Stored data entries:

============================================================

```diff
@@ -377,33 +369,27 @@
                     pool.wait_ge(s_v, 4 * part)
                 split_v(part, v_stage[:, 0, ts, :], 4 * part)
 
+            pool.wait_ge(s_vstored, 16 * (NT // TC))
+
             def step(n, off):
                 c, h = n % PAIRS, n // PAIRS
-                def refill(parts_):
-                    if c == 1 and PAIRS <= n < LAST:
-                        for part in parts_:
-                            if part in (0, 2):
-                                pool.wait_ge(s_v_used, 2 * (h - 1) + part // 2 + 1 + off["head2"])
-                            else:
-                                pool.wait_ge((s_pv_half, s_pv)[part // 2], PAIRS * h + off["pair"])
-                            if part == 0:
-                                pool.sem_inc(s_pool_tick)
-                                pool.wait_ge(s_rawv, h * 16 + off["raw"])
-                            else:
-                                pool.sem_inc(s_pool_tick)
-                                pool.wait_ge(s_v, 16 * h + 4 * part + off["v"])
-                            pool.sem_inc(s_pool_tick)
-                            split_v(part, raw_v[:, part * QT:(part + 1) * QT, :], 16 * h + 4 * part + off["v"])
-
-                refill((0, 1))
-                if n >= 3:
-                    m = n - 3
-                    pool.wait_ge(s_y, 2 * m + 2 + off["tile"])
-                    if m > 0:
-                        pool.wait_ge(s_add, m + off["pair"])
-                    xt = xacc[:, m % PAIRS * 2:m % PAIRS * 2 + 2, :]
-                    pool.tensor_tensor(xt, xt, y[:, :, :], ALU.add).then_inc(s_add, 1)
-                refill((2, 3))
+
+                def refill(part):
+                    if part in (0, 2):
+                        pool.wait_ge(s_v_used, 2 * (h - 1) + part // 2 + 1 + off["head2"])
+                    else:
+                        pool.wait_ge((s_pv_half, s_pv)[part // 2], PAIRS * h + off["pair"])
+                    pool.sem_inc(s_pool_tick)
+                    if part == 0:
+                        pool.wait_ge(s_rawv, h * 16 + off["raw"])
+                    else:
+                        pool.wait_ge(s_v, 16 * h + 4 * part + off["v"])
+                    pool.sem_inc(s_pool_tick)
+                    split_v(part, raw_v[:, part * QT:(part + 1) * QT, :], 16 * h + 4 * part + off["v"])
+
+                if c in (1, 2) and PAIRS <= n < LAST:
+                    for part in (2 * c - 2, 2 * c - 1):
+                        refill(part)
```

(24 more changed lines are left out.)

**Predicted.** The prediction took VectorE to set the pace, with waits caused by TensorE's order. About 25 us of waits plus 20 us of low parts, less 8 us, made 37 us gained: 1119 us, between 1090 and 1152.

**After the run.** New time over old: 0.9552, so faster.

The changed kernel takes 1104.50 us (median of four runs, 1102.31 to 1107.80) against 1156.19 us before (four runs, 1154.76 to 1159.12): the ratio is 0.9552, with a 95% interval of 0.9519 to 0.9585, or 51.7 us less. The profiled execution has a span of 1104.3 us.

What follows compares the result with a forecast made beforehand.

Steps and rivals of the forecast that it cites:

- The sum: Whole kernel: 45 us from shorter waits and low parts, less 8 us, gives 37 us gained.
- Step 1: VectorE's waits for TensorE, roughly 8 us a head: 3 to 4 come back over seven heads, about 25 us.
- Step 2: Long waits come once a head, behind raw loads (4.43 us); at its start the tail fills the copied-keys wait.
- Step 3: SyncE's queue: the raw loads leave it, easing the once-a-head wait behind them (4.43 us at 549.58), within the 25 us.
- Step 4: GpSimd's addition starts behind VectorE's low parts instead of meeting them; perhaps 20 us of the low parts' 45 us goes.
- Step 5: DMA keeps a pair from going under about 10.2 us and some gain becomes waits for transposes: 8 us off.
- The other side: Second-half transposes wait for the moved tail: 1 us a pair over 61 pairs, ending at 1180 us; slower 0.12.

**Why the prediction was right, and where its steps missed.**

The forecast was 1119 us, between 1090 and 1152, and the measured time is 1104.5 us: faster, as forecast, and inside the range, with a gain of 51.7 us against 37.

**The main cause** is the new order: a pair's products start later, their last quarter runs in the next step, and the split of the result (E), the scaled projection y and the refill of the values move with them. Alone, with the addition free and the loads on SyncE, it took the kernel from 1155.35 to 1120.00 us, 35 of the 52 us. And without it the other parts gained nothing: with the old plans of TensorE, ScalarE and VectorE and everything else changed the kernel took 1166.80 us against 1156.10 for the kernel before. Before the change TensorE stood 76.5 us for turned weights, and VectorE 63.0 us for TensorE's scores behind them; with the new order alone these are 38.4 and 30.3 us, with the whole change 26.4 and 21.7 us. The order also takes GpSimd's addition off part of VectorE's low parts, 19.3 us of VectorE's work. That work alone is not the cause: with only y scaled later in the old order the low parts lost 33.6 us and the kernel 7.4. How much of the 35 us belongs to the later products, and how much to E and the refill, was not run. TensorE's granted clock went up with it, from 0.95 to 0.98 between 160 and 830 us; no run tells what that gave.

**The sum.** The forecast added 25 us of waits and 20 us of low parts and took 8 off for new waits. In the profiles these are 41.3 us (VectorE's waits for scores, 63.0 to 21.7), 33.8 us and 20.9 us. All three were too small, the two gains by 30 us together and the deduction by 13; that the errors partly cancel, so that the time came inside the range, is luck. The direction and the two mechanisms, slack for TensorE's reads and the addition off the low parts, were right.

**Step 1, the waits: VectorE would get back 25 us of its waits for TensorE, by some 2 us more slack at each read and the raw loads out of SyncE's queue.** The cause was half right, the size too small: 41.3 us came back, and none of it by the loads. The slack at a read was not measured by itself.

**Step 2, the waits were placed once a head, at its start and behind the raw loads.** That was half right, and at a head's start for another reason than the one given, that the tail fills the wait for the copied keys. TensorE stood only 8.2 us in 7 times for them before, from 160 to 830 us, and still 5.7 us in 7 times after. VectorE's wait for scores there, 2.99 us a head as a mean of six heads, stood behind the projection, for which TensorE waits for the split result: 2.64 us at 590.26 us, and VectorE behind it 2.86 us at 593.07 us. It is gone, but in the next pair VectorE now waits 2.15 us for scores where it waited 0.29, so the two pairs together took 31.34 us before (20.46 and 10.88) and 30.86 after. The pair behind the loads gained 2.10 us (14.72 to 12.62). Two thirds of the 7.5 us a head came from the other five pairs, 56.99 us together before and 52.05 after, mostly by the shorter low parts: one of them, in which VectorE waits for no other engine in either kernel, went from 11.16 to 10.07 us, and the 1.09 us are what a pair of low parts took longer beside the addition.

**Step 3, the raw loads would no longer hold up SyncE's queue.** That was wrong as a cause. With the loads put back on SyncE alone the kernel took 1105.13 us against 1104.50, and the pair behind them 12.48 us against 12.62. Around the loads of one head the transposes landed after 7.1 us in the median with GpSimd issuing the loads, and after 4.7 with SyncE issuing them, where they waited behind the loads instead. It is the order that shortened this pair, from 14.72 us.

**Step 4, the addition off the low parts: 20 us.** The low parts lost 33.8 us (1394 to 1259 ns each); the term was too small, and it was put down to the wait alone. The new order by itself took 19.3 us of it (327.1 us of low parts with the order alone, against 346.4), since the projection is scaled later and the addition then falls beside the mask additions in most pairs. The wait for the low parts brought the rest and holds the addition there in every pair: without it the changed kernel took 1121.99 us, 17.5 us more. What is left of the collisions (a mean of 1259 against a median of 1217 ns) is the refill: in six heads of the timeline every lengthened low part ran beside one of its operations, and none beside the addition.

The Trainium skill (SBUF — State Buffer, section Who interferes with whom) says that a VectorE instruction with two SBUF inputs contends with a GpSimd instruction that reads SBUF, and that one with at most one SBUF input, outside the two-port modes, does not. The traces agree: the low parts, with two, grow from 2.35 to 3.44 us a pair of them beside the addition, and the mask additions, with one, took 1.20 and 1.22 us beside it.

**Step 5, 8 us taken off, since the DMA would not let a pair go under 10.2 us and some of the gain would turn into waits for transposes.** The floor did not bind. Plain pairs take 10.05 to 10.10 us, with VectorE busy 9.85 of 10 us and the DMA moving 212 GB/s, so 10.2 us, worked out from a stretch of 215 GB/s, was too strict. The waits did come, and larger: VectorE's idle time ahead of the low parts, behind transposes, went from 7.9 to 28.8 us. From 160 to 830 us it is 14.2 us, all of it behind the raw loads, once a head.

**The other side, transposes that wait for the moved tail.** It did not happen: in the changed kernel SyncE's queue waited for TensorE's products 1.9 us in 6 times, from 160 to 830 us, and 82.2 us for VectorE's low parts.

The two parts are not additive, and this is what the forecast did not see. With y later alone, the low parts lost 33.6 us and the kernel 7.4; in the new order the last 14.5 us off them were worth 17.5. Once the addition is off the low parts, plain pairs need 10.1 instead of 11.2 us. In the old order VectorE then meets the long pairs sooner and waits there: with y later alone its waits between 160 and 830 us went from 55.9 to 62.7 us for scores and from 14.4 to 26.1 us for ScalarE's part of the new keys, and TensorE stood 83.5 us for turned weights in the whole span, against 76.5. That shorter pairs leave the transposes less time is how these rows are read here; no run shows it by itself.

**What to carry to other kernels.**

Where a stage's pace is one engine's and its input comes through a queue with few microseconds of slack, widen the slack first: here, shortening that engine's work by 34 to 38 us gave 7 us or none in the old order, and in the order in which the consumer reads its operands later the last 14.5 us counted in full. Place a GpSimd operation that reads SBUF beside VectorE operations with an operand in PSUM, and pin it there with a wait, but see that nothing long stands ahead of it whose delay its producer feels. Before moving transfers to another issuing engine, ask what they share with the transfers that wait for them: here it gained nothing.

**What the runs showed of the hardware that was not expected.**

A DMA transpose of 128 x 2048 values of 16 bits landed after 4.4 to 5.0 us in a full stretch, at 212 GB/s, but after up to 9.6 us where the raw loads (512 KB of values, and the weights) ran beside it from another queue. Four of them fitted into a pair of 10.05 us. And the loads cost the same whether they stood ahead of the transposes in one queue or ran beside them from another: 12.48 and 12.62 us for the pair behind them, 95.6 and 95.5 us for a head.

============================================================

> Assignment
Search the entries for "inside" and show every line that has it.

> Solution to this task
The forecast was 1119 us, between 1090 and 1152, and the measured time is 1104.5 us: faster, as forecast, and inside the range, with a gain of 51.7 us against 37.
**The sum.** The forecast added 25 us of waits and 20 us of low parts and took 8 off for new waits. In the profiles these are 41.3 us (VectorE's waits for scores, 63.0 to 21.7), 33.8 us and 20.9 us. All three were too small, the two gains by 30 us together and the deduction by 13; that the errors partly cancel, so that the time came inside the range, is luck. The direction and the two mechanisms, slack for TensorE's reads and the addition off the low parts, were right.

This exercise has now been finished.